¡El muro está abierto!
A 25 años de la caída de un símbolo de la opresión y la discordia, semblanzas de una ciudad que ha transformado el pasado traumático en un estímulo hacia el futuro
BERLÍN.- Hablar de un destino muy importante requiere a veces mencionar un punto anterior. Es como si el antecedente permitiera ilustrar mejor la significación que tiene ese destino para uno. Por eso, antes de hablar de Berlín, ciudad en la que vivo desde enero de 2012 y en la que se cumplen 25 años desde la caída del Muro, voy a hablar de la capital que, en mi vida, fue su antecesora: Budapest.
Transcurría julio de 1989. Tenía quince años y había llegado con mis padres a esa ciudad, una de las escalas de un inesperado viaje por Europa que nos había posibilitado la venta de una lejana propiedad familiar. Aunque Hungría se había habituado al estilo burocrático soviético, en su capital se respiraba una atmósfera fascinante, mezcla de romanticismo y bohemia. Sobre todo en las calles de Buda, una de las dos partes de la ciudad dividida por el Danubio, donde violinistas gitanos tocaban entre majestuosas casas imperiales. Pest, la otra parte, era más populosa y agitada, pero también muy bella.
Algo sin embargo desentonaba. En Pest, sobre todo, los edificios tenían banderas negras porque acababa de morir el dictador comunista húngaro János Kadar. No pude saber hasta qué punto era luto fingido, pero un dato concluyente me hacía intuirlo: los soldados del Ejército Rojo soviético que encontré en la Colina de las Rosas de Pest, el mismo ejército que había sofocado el levantamiento húngaro de 1956.
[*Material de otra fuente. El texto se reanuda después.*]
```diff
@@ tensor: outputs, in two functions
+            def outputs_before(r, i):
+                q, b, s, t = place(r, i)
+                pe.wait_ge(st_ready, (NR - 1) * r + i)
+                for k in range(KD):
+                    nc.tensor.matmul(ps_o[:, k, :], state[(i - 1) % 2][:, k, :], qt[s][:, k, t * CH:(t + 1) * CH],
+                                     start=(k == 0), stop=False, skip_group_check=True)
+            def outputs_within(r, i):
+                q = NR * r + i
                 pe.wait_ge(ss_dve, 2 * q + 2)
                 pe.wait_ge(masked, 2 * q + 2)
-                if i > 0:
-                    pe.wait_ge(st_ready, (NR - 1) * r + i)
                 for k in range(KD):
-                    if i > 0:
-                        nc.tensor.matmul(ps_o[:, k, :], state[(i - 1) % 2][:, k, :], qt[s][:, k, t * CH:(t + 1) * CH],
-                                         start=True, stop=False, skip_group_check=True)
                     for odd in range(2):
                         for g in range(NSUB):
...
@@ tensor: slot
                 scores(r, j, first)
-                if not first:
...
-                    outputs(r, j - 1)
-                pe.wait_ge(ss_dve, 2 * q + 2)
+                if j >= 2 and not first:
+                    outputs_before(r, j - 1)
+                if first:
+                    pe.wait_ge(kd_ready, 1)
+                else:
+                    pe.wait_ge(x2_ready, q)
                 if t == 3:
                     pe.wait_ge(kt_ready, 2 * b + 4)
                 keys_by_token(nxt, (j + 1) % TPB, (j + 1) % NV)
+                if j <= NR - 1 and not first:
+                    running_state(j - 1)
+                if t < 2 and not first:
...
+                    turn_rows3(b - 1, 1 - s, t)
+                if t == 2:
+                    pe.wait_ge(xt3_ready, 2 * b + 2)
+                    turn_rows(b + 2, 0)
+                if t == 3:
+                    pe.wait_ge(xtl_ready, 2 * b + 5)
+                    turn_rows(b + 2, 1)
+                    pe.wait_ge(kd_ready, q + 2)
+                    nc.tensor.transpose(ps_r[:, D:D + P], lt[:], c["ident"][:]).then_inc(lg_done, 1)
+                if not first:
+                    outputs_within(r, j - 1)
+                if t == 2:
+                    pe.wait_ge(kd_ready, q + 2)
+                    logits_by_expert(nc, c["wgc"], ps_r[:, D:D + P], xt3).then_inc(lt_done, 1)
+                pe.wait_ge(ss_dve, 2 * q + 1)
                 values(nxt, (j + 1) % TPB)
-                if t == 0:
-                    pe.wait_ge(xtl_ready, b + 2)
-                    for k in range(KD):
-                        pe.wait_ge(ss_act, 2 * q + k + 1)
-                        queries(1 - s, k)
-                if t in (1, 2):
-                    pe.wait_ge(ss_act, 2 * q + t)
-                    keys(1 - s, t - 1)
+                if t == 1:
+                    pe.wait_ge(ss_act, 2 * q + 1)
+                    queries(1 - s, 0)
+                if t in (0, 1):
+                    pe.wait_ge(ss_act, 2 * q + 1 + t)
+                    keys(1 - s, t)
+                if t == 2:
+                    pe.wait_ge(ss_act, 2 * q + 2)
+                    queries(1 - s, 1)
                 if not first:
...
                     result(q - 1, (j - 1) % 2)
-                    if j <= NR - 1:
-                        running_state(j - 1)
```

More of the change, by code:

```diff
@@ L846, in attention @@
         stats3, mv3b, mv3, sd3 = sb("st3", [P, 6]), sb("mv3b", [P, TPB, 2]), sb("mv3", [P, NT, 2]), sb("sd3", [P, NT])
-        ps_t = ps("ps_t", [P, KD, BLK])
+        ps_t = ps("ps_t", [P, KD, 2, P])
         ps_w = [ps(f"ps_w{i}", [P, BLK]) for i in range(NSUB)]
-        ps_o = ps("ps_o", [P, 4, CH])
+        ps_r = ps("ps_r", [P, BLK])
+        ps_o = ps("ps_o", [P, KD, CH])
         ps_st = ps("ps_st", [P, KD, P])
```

También era extraño lo que sucedía con la moneda: el dólar tenía una cotización oficial, pero se cambiaba en las calles a un monto muchísimo más alto. La mayoría de los buenos pagadores callejeros eran alemanes del este. Ellos viajaban a Hungría de vacaciones, cambiaban florines por dólares y se escapaban a Austria por una frontera que los húngaros ya no querían controlar.
Al parecer, la muerte de Kadar había dejado expuestas las grietas que existían en la Cortina de Hierro. El Muro de Berlín ya había caído secretamente en julio en Hungría, aunque faltaban todavía algunos meses para que se derrumbara a la vista de todo el mundo.
Enseguida hubo otros puntos de inflexión, en otras ciudades. Por ejemplo, en Praga, donde el entonces ministro de Asuntos Exteriores de Alemania Federal, Hans-Dietrich Genscher, anunció un salvoconducto para liberar a las oleadas de alemanes del Este que se albergaban en la embajada germano-occidental en Checoslovaquia.
El 30 de septiembre de 1989, Genscher les habló a los 4500 refugiados desde el balcón de la sede diplomática. "Hemos venido a comunicarles que su salida...", dijo entonces. Nadie escuchó el "ha sido aprobada hoy". Un rugido de felicidad cubrió las palabras del funcionario, en una de las escenas más conmovedoras de los prolegómenos de la caída del Muro.
Apenas un mes después arreciaban las movilizaciones en la ciudad oriental de Leipzig. Las marchas se habían ido conformando en torno a las oraciones de los lunes de la iglesia protestante de San Nicolás (Nikolaikirche). Pero nadie –probablemente ni los propios protagonistas– esperaba lo que ocurrió el 9 de octubre de 1989: tras una ceremonia en la iglesia, unas 70.000 personas decidieron desafiar a las fuerzas de seguridad de Alemania Oriental.
Pese a que las intimidaciones eran constantes (un diario oficial llegó a publicar la carta de lectores de un militar retirado que prometía sofocar las protestas a sangre y fuego), los manifestantes se atrevieron incluso a desfilar frente a la siniestra Esquina Redonda, donde entonces se encontraba la sede de la Stasi, la policía secreta del régimen.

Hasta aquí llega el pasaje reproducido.